EXERCISE INSTRUCTIONS: A complete, exact copy of the records below is the required result.

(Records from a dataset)

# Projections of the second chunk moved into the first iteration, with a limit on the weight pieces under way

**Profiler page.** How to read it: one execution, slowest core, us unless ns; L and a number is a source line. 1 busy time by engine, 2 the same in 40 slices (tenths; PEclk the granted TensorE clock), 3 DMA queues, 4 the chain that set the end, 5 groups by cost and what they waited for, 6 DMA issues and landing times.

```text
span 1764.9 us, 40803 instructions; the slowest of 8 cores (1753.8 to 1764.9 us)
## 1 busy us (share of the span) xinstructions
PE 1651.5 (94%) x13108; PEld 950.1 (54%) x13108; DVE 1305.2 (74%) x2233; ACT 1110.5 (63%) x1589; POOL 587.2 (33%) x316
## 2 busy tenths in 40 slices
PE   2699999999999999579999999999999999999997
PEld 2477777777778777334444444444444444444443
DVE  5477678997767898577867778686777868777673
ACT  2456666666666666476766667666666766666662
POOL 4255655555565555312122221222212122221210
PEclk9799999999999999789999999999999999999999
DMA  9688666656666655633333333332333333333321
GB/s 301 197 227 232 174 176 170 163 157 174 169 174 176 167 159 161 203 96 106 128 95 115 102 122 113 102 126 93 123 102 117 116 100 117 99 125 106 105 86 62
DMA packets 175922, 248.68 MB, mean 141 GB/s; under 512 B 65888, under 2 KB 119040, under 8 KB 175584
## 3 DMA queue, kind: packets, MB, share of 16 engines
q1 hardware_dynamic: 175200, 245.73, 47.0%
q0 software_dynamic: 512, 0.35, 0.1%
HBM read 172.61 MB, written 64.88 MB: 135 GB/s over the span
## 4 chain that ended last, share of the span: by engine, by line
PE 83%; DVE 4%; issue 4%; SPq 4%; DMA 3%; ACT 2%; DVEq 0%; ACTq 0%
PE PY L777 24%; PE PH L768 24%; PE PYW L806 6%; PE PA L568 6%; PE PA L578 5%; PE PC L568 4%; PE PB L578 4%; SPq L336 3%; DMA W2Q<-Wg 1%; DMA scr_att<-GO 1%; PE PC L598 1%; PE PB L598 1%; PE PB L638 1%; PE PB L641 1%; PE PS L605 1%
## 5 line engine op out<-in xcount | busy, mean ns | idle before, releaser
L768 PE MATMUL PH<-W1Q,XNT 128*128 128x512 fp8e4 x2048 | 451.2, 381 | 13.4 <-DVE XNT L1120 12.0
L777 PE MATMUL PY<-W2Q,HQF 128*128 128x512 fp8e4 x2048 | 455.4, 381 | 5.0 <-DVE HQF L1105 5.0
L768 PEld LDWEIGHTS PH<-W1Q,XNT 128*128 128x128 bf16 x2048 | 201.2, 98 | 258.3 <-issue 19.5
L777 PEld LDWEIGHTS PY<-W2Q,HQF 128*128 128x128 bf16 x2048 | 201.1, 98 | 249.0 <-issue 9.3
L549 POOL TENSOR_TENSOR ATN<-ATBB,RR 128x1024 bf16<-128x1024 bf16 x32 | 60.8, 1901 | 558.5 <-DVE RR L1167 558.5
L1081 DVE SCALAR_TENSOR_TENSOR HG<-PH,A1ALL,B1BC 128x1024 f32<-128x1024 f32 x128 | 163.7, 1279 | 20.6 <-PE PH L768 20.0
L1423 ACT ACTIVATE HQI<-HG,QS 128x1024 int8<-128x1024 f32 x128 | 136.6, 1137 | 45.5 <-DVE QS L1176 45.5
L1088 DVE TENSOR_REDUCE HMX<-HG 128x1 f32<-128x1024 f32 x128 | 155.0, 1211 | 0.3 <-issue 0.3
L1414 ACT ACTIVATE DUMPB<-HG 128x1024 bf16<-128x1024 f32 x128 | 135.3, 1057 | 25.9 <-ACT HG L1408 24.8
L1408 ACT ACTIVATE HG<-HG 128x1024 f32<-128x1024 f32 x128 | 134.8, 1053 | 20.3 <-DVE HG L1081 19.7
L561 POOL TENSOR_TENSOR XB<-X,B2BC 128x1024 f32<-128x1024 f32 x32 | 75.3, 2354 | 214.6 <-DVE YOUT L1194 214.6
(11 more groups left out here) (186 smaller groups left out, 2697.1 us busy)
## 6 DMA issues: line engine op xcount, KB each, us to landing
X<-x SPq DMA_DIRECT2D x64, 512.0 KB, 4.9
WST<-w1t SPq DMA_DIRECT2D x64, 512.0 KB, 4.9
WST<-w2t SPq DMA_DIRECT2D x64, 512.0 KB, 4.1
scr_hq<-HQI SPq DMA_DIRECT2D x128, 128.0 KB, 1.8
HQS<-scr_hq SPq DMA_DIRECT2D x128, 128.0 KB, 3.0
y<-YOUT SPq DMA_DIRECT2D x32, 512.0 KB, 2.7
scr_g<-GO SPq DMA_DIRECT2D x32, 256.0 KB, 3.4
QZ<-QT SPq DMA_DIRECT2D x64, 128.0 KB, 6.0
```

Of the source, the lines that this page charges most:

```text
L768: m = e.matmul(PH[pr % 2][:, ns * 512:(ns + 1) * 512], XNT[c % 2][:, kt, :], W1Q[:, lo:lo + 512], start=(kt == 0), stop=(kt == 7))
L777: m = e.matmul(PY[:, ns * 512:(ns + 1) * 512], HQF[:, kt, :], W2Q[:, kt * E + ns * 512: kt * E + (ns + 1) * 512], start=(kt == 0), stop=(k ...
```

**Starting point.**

EXERCISE RESULT:
# Projections of the second chunk moved into the first iteration, with a limit on the weight pieces under way

**Profiler page.** How to read it: one execution, slowest core, us unless ns; L and a number is a source line. 1 busy time by engine, 2 the same in 40 slices (tenths; PEclk the granted TensorE clock), 3 DMA queues, 4 the chain that set the end, 5 groups by cost and what they waited for, 6 DMA issues and landing times.

```text
span 1764.9 us, 40803 instructions; the slowest of 8 cores (1753.8 to 1764.9 us)
## 1 busy us (share of the span) xinstructions
PE 1651.5 (94%) x13108; PEld 950.1 (54%) x13108; DVE 1305.2 (74%) x2233; ACT 1110.5 (63%) x1589; POOL 587.2 (33%) x316
## 2 busy tenths in 40 slices
PE   2699999999999999579999999999999999999997
PEld 2477777777778777334444444444444444444443
DVE  5477678997767898577867778686777868777673
ACT  2456666666666666476766667666666766666662
POOL 4255655555565555312122221222212122221210
PEclk9799999999999999789999999999999999999999
DMA  9688666656666655633333333332333333333321
GB/s 301 197 227 232 174 176 170 163 157 174 169 174 176 167 159 161 203 96 106 128 95 115 102 122 113 102 126 93 123 102 117 116 100 117 99 125 106 105 86 62
DMA packets 175922, 248.68 MB, mean 141 GB/s; under 512 B 65888, under 2 KB 119040, under 8 KB 175584
## 3 DMA queue, kind: packets, MB, share of 16 engines
q1 hardware_dynamic: 175200, 245.73, 47.0%
q0 software_dynamic: 512, 0.35, 0.1%
HBM read 172.61 MB, written 64.88 MB: 135 GB/s over the span
## 4 chain that ended last, share of the span: by engine, by line
PE 83%; DVE 4%; issue 4%; SPq 4%; DMA 3%; ACT 2%; DVEq 0%; ACTq 0%
PE PY L777 24%; PE PH L768 24%; PE PYW L806 6%; PE PA L568 6%; PE PA L578 5%; PE PC L568 4%; PE PB L578 4%; SPq L336 3%; DMA W2Q<-Wg 1%; DMA scr_att<-GO 1%; PE PC L598 1%; PE PB L598 1%; PE PB L638 1%; PE PB L641 1%; PE PS L605 1%
## 5 line engine op out<-in xcount | busy, mean ns | idle before, releaser
L768 PE MATMUL PH<-W1Q,XNT 128*128 128x512 fp8e4 x2048 | 451.2, 381 | 13.4 <-DVE XNT L1120 12.0
L777 PE MATMUL PY<-W2Q,HQF 128*128 128x512 fp8e4 x2048 | 455.4, 381 | 5.0 <-DVE HQF L1105 5.0
L768 PEld LDWEIGHTS PH<-W1Q,XNT 128*128 128x128 bf16 x2048 | 201.2, 98 | 258.3 <-issue 19.5
L777 PEld LDWEIGHTS PY<-W2Q,HQF 128*128 128x128 bf16 x2048 | 201.1, 98 | 249.0 <-issue 9.3
L549 POOL TENSOR_TENSOR ATN<-ATBB,RR 128x1024 bf16<-128x1024 bf16 x32 | 60.8, 1901 | 558.5 <-DVE RR L1167 558.5
L1081 DVE SCALAR_TENSOR_TENSOR HG<-PH,A1ALL,B1BC 128x1024 f32<-128x1024 f32 x128 | 163.7, 1279 | 20.6 <-PE PH L768 20.0
L1423 ACT ACTIVATE HQI<-HG,QS 128x1024 int8<-128x1024 f32 x128 | 136.6, 1137 | 45.5 <-DVE QS L1176 45.5
L1088 DVE TENSOR_REDUCE HMX<-HG 128x1 f32<-128x1024 f32 x128 | 155.0, 1211 | 0.3 <-issue 0.3
L1414 ACT ACTIVATE DUMPB<-HG 128x1024 bf16<-128x1024 f32 x128 | 135.3, 1057 | 25.9 <-ACT HG L1408 24.8
L1408 ACT ACTIVATE HG<-HG 128x1024 f32<-128x1024 f32 x128 | 134.8, 1053 | 20.3 <-DVE HG L1081 19.7
L561 POOL TENSOR_TENSOR XB<-X,B2BC 128x1024 f32<-128x1024 f32 x32 | 75.3, 2354 | 214.6 <-DVE YOUT L1194 214.6
(11 more groups left out here) (186 smaller groups left out, 2697.1 us busy)
## 6 DMA issues: line engine op xcount, KB each, us to landing
X<-x SPq DMA_DIRECT2D x64, 512.0 KB, 4.9
WST<-w1t SPq DMA_DIRECT2D x64, 512.0 KB, 4.9
WST<-w2t SPq DMA_DIRECT2D x64, 512.0 KB, 4.1
scr_hq<-HQI SPq DMA_DIRECT2D x128, 128.0 KB, 1.8
HQS<-scr_hq SPq DMA_DIRECT2D x128, 128.0 KB, 3.0
y<-YOUT SPq DMA_DIRECT2D x32, 512.0 KB, 2.7
scr_g<-GO SPq DMA_DIRECT2D x32, 256.0 KB, 3.4
QZ<-QT SPq DMA_DIRECT2D x64, 128.0 KB, 6.0
```

Of the source, the lines that this page charges most:

```text
L768: m = e.matmul(PH[pr % 2][:, ns * 512:(ns + 1) * 512], XNT[c % 2][:, kt, :], W1Q[:, lo:lo + 512], start=(kt == 0), stop=(kt == 7))
L777: m = e.matmul(PY[:, ns * 512:(ns + 1) * 512], HQF[:, kt, :], W2Q[:, kt * E + ns * 512: kt * E + (ns + 1) * 512], start=(kt == 0), stop=(k ...
```

**Starting point.**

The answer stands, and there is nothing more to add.